TASK REQUIREMENTS ▸
In the entries below, find each line with the word "costliest" and pull it out.

RECORDED INFORMATION ▸
((

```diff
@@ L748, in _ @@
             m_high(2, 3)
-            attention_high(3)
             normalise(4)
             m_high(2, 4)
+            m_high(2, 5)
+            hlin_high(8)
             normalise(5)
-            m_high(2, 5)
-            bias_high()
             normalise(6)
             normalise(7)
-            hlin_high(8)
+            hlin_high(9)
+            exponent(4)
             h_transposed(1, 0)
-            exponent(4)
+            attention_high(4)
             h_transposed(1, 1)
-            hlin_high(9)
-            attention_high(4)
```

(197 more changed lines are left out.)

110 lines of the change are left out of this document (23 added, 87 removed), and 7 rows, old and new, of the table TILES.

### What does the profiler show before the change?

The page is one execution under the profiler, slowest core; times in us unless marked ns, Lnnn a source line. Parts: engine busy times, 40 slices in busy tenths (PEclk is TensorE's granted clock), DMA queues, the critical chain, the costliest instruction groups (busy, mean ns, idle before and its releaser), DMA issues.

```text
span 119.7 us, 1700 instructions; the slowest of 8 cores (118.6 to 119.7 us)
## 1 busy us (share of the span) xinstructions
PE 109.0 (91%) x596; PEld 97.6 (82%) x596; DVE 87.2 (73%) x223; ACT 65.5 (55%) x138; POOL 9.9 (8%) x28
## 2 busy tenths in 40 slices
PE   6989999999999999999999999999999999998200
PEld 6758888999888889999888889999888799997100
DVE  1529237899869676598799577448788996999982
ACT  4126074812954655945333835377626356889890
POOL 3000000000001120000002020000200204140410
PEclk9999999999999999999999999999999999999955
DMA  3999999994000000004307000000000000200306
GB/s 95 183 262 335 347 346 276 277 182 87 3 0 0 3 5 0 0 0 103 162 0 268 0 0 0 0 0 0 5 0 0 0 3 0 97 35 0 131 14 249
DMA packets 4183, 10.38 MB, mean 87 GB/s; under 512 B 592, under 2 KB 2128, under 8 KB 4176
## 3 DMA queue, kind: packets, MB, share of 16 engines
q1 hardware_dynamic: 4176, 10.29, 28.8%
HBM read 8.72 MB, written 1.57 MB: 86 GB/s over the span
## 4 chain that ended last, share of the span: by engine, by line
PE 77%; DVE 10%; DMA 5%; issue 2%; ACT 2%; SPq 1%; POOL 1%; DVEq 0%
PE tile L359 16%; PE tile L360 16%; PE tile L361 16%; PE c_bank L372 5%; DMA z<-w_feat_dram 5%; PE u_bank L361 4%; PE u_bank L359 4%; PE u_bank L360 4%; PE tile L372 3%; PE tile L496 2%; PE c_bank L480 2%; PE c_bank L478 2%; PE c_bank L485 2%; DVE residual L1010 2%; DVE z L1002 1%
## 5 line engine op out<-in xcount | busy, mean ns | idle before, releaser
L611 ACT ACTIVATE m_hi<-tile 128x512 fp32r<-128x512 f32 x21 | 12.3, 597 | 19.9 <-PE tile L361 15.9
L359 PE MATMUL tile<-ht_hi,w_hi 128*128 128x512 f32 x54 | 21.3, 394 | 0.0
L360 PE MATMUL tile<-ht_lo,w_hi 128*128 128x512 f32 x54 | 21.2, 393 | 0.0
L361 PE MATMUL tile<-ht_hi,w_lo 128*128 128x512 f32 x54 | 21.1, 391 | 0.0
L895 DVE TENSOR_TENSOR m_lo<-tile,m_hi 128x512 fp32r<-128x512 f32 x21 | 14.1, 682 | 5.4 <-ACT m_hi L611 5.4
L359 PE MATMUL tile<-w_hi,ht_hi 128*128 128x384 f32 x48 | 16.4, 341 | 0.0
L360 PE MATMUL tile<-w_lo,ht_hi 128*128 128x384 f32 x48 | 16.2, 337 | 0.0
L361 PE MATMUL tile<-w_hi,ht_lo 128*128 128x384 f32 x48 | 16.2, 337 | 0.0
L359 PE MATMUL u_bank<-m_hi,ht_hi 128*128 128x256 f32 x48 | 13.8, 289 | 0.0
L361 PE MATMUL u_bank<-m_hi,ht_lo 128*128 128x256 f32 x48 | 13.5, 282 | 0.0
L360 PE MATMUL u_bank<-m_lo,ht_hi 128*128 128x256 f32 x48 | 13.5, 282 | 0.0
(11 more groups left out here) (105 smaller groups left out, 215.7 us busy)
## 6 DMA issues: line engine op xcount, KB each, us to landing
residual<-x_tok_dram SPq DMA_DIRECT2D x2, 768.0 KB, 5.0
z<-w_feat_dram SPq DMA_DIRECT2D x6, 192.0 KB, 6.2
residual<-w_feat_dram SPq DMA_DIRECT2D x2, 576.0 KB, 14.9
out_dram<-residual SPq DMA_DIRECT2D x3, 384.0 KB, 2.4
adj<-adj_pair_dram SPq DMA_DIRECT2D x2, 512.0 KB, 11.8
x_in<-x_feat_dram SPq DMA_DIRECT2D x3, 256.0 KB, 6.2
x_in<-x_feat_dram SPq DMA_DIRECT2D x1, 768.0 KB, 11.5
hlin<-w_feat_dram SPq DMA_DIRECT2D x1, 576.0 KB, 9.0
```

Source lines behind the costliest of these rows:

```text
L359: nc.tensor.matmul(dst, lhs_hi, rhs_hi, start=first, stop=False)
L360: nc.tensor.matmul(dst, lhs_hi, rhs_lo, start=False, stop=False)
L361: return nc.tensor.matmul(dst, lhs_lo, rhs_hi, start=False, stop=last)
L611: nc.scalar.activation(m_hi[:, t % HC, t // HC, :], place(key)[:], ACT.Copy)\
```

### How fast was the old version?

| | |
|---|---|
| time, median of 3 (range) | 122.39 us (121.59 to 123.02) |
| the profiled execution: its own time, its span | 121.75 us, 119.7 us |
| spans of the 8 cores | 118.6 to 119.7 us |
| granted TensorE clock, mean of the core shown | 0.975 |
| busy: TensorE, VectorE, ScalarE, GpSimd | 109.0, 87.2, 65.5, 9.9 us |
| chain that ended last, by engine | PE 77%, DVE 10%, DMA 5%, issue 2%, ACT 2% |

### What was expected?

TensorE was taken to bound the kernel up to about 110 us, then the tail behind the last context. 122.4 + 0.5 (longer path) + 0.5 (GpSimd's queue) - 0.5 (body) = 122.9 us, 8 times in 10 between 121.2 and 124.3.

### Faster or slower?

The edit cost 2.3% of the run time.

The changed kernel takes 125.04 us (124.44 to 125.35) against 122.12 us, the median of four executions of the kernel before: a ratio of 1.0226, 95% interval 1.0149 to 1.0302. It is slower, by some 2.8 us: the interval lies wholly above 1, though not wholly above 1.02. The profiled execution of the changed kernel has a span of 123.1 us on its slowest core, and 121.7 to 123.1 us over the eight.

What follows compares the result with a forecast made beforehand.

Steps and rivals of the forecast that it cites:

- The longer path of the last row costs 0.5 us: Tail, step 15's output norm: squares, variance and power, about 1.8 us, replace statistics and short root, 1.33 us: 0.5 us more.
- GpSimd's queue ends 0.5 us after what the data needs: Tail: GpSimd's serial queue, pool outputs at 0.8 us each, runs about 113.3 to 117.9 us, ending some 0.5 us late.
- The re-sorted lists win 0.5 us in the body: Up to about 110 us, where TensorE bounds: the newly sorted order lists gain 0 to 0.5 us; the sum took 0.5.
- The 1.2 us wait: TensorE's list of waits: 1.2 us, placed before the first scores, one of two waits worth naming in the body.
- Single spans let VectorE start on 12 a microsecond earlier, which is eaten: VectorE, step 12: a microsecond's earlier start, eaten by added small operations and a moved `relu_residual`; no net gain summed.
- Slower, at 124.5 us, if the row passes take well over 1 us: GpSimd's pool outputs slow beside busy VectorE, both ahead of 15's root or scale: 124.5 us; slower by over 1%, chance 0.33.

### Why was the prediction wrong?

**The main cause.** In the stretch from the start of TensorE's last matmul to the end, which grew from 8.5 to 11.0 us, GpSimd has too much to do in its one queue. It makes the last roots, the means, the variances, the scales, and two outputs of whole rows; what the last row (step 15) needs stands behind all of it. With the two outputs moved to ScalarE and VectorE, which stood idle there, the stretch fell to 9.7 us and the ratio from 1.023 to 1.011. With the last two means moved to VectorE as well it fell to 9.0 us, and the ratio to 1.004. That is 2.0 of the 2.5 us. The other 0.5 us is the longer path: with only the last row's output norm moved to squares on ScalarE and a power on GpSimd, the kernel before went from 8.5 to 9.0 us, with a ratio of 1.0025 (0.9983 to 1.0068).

))

WRITTEN RESPONSE ▸
The page is one execution under the profiler, slowest core; times in us unless marked ns, Lnnn a source line. Parts: engine busy times, 40 slices in busy tenths (PEclk is TensorE's granted clock), DMA queues, the critical chain, the costliest instruction groups (busy, mean ns, idle before and its releaser), DMA issues.
Source lines behind the costliest of these rows:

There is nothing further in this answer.